Ознакомительная версия.
Михаил Гефтер
1917. Неостановленная революция. Сто лет в ста фрагментах. Разговоры с Глебом Павловским
© Издательство «Европа», 2017
* * *
Этим – четвертым – сборником моих записей я думал было завершить публикацию разговоров с Михаилом Яковлевичем Гефтером[1], но встретил два препятствия. Первое: некоторые записи расширяют ранее опубликованные, и их уместно соединить в один сюжет. Но тогда надо заново пересмотреть прошлые публикации – трудоемкая задача, я к ней пока не готов. И главное: в новых записях разговоров о 1917 годе открылся забывшийся поворот сюжета – гефтеровская идея неостановленной Революции. Я поражен, как прочно забыта эта его важная мысль. (Не она ли в оранжевые дни Украины вырвалась из моего бессознательного глупейшим призывом «дать революции в морду»?)
Говоря о неостановленной революции, Гефтер скрыто цитирует название известной книги Исаака Дойчера The Unf nished Revolution. Но у Дойчера речь о неоконченной – дьявольская разница! Нескончаемой стремится быть всякая революция, проблема по Гефтеру в другом: кто ее остановит и удалось ли это ему? Уходящий историк думал, что России не удалось. Более того, и в 1994 году он полагал, что Революция 1917-го все еще остается неостановленной. И я решил собрать книгу вокруг этой проблемы.
Сюда не включены те гефтеровские диалоги об Октябре, что опубликованы мной ранее (среди них есть истинно великолепные). Пунктир фрагментов объединен одной мыслью-вопросом Гефтера: почему русская Революция не завершилась? Это связано со вторым вопросом: как вообще она могла сбыться?

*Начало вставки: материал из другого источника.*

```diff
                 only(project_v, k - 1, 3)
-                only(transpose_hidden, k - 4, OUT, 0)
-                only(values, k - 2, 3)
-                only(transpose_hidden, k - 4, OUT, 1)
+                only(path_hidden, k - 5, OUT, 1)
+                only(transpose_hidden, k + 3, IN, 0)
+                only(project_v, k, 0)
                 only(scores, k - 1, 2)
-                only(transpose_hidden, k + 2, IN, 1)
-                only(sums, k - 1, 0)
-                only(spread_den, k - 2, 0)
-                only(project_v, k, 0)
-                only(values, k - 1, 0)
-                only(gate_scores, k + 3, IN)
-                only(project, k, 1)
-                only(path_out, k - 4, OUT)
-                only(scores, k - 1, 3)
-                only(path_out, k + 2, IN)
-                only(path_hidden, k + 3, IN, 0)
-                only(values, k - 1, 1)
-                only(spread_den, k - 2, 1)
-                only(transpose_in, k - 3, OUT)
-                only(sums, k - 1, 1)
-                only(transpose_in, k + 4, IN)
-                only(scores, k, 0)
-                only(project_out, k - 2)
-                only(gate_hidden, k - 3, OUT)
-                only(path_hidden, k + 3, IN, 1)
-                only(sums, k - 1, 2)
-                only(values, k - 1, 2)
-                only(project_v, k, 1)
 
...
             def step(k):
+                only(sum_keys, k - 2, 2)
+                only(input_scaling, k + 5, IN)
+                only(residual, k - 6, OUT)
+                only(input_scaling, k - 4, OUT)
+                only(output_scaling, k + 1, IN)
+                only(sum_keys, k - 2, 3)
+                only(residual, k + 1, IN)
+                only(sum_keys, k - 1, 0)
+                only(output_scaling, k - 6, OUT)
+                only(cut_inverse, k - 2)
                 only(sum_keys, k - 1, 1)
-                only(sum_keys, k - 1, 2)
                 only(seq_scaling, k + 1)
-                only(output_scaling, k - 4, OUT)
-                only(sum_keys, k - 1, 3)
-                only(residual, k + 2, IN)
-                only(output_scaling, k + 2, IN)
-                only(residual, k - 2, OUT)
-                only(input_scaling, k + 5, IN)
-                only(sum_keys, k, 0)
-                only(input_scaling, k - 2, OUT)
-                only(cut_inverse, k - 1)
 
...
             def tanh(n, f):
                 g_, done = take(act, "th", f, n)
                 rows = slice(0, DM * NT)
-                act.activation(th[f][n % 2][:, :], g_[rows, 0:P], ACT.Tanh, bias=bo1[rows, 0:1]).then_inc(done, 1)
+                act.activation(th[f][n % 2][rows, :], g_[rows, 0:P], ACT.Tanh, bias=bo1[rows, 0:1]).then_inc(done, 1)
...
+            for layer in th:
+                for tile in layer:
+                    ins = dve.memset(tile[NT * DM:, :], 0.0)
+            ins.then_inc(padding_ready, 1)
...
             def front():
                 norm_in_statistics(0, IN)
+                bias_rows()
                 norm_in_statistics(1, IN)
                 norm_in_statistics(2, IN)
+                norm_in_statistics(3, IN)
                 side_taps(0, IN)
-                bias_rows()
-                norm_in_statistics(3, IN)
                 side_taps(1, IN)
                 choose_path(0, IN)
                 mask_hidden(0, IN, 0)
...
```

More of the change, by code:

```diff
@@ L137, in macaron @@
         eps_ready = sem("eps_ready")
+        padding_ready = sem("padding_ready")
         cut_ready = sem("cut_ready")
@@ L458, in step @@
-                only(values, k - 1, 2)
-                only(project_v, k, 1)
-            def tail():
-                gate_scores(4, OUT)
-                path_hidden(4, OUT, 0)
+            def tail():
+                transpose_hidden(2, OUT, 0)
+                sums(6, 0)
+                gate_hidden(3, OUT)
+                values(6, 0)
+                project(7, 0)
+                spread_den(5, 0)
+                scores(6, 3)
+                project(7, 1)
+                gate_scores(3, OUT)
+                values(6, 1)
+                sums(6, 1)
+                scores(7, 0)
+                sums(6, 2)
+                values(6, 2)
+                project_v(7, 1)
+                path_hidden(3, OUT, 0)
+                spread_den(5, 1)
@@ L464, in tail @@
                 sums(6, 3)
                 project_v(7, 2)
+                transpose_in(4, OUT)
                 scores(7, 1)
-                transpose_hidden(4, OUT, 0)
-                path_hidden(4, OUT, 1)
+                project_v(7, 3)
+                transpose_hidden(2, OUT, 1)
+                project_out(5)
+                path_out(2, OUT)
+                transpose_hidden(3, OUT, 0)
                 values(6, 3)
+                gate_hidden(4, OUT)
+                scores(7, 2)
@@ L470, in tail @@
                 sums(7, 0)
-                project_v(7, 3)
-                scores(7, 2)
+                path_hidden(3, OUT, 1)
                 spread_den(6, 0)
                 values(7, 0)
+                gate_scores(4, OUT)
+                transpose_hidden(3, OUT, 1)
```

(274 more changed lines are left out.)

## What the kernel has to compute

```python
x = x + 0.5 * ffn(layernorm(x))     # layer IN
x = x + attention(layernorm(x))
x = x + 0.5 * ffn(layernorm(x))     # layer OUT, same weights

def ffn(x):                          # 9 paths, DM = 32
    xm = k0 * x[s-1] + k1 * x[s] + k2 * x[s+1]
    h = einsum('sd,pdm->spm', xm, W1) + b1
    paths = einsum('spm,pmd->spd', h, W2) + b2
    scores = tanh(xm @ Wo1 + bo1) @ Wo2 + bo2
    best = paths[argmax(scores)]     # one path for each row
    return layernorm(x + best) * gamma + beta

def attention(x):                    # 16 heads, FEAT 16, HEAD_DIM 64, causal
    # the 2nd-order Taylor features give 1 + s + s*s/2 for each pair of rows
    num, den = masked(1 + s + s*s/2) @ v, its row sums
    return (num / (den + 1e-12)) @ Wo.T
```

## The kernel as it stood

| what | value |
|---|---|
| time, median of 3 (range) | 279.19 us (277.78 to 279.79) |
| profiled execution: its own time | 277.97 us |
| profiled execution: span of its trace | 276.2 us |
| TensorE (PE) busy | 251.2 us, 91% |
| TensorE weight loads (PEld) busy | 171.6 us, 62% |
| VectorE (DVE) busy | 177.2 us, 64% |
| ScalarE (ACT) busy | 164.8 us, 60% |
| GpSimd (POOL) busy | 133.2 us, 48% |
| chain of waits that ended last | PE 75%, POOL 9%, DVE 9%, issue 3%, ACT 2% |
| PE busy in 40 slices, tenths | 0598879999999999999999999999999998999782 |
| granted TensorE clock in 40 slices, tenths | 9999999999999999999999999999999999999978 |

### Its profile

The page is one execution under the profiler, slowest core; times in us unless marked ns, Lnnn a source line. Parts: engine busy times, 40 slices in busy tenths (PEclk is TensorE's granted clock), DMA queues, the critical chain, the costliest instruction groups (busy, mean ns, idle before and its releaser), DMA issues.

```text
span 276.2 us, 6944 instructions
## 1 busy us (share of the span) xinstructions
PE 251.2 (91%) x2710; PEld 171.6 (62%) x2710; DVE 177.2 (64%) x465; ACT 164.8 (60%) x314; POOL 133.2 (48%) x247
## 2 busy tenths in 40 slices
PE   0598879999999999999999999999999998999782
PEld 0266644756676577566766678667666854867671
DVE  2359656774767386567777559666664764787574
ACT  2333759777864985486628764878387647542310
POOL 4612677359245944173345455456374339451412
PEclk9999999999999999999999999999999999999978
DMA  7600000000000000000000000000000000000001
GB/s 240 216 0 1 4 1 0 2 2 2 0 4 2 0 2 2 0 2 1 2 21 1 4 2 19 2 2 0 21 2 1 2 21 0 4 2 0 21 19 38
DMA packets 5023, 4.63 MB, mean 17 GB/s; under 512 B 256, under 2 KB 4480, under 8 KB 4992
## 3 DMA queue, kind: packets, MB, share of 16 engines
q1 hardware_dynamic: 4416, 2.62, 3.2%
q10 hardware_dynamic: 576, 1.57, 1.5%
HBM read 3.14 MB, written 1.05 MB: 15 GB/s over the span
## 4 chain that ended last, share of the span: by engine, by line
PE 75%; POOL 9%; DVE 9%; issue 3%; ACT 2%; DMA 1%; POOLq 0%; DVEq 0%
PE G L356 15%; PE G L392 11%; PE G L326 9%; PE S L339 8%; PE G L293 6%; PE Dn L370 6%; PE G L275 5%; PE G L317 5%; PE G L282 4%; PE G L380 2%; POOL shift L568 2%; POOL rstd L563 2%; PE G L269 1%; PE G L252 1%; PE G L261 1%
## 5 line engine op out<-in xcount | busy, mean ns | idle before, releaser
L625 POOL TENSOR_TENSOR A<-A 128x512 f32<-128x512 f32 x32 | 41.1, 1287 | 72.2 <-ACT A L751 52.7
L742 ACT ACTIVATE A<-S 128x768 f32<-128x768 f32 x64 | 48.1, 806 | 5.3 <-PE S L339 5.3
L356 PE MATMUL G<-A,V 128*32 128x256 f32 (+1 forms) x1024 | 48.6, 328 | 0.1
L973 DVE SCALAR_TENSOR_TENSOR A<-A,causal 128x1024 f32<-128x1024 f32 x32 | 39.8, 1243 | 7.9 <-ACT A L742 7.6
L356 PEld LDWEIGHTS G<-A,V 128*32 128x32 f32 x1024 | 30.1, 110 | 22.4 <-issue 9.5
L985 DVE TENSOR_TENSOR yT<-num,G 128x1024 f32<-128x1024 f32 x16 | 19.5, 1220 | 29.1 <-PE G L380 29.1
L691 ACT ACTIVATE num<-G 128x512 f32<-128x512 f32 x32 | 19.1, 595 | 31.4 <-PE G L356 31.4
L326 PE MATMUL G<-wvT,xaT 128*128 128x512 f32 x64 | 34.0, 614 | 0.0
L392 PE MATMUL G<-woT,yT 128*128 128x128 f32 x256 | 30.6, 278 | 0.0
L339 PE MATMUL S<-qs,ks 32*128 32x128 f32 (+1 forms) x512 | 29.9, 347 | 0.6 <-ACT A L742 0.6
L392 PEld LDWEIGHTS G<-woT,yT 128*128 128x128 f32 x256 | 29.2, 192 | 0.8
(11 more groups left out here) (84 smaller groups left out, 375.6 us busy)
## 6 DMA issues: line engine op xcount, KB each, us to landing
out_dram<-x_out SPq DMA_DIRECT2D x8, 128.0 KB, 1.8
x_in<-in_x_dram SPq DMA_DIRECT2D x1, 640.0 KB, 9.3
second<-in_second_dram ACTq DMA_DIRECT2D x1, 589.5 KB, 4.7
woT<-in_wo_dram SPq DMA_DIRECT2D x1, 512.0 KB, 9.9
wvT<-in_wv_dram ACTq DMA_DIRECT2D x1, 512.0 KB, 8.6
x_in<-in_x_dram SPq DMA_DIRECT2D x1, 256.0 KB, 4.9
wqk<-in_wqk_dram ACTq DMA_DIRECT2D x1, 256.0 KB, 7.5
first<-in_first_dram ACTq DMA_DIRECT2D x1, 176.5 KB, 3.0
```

Мужицкая мировая коммунистическая Революция в городе Петрограде, метрополии Серебряного века!
Во втором десятилетии XX века настал судный час континентальных империй. Российская империя шла повторить судьбу сестер – дуалистической Австро-Венгрии, рейха Гогенцоллернов и Османской империи. Но случилось нечто непредуказанное (термин Гефтера): пространство империи спаслось от распада, хоть и ценой империи. Русский мировой коммунизм – утопия открыла большевизму путь к сотворению Советской России. Небывалое русское государство возникло в оболочке глобалистской утопии, надорвалось, и его захватил Сталин. Имперская революция «в отдельно взятой стране» – монополия на власть, поддержанная ленинской новацией введения массы во власть.
Ге фтер не утверждал, что русская Революция какая-то неправильная, в отличие от «нормальных», – это мы обманулись иллюзией однократности. Революции не останавливаются, пока не предъявлена альтернатива нормальности – Термидор. Революция все обращает в ресурс чего-либо – ресурс утопии, ресурс процесса реформ, ресурс русского мира. И повседневная жизнь в ней тоже лишь ресурс. Нормальное взламывают ради нового, всегда «великого» и «мирового». Институты подменяют проектами – и nation building становится невозможным.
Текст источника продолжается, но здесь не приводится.